The full dataset is archived on [Figshare](https://doi.org/10.6084/m9.figshare.23701863.v1). But to enable ongoing engagement by others while I continue makign sense of the full dataset, thogut of trying out a way of allowing people to easily query/engage with the data so this is notes for that effort.
The key is to allow meaningful exploration without flattenign the 3-level (individual data, household level data & village level data).

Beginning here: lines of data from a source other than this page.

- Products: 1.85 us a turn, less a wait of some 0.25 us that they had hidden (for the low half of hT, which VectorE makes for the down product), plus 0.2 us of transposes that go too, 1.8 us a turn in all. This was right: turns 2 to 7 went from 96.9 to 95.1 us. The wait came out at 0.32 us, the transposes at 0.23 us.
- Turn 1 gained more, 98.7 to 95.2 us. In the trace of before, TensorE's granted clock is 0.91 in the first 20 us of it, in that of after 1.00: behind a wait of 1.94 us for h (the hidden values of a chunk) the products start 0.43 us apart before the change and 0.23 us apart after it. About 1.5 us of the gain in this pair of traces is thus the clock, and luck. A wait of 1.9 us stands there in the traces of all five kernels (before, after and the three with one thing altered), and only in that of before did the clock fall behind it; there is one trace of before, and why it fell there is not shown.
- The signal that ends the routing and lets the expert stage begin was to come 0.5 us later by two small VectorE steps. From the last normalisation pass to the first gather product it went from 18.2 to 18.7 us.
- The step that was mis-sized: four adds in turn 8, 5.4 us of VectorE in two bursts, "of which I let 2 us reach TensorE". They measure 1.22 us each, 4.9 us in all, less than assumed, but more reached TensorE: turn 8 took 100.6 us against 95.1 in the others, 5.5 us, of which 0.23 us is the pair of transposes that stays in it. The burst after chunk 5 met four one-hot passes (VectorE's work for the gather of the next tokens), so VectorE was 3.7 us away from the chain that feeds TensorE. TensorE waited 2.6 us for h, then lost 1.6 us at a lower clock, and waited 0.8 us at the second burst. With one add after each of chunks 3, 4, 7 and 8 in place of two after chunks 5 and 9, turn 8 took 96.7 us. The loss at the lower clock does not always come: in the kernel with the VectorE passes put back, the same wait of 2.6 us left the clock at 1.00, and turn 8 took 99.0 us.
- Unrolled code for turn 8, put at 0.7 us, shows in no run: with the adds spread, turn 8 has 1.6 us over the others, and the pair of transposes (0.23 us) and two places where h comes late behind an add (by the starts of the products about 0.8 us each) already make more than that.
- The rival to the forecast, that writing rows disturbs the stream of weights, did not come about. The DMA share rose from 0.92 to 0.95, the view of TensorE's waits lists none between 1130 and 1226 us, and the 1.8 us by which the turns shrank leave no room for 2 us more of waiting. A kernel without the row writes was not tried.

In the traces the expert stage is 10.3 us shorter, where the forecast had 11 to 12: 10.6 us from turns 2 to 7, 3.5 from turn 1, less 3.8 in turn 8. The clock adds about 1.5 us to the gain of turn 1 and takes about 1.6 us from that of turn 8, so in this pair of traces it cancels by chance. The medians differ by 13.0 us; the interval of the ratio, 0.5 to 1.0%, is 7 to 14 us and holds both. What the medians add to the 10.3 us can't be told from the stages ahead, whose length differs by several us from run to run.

I’ve now set up a first working version of a [THETA-specific public data exploration app](https://theta-data-explorer.streamlit.app) using Streamlit, hosted on Streamlit Community Cloud:
**👉 https://theta-data-explorer.streamlit.app/**
At this stage, the app is barely set up....still ironing out the kinks and testing. Hopefully the data will start speaking...and perhaps even tell a story....a story that perhaps [answers the question posed here in the protocol](https://wellcomeopenresearch.org/articles/4-202).
Right now, the app allows a user to:
- Load structured tabular data through a browser
- Filter variables interactively (categorical, numeric, boolean)
- Subset the data without writing any code
- Download filtered slices for further analysis
- See the deployment and code transparently via GitHub
The data is structured across three linked levels:
1. Settlement-level data
Unit of analysis: village / settlement
Key: deidentified_village
2. Household-level data
Unit of analysis: household
Keys: deidentified_village, fulcrum_id_parent
3. Individual-level data
Unit of analysis: person
Keys: fulcrum_id_people, fulcrum_id_parent
The next iteration of the THETA data explorer will reflect this structure much more explicitly.
1. Separate views for each dataset: The app will be organised into three sections (likely as tabs):
- Settlements – village-level characteristics and context
- Households – socio-economic conditions and household-level variables
- Individuals – MCH, nutrition, NCDs, behaviours, anthropometry
2. Multi-level exploration
It should be possible to:
- explore households within a selected settlement, or
- explore individuals within selected households,
### Current status
- ✅ Public Streamlit app deployed
- ✅ Reproducible GitHub → Streamlit deployment
- ==🔄 Work in progress on dataset-specific views==
.....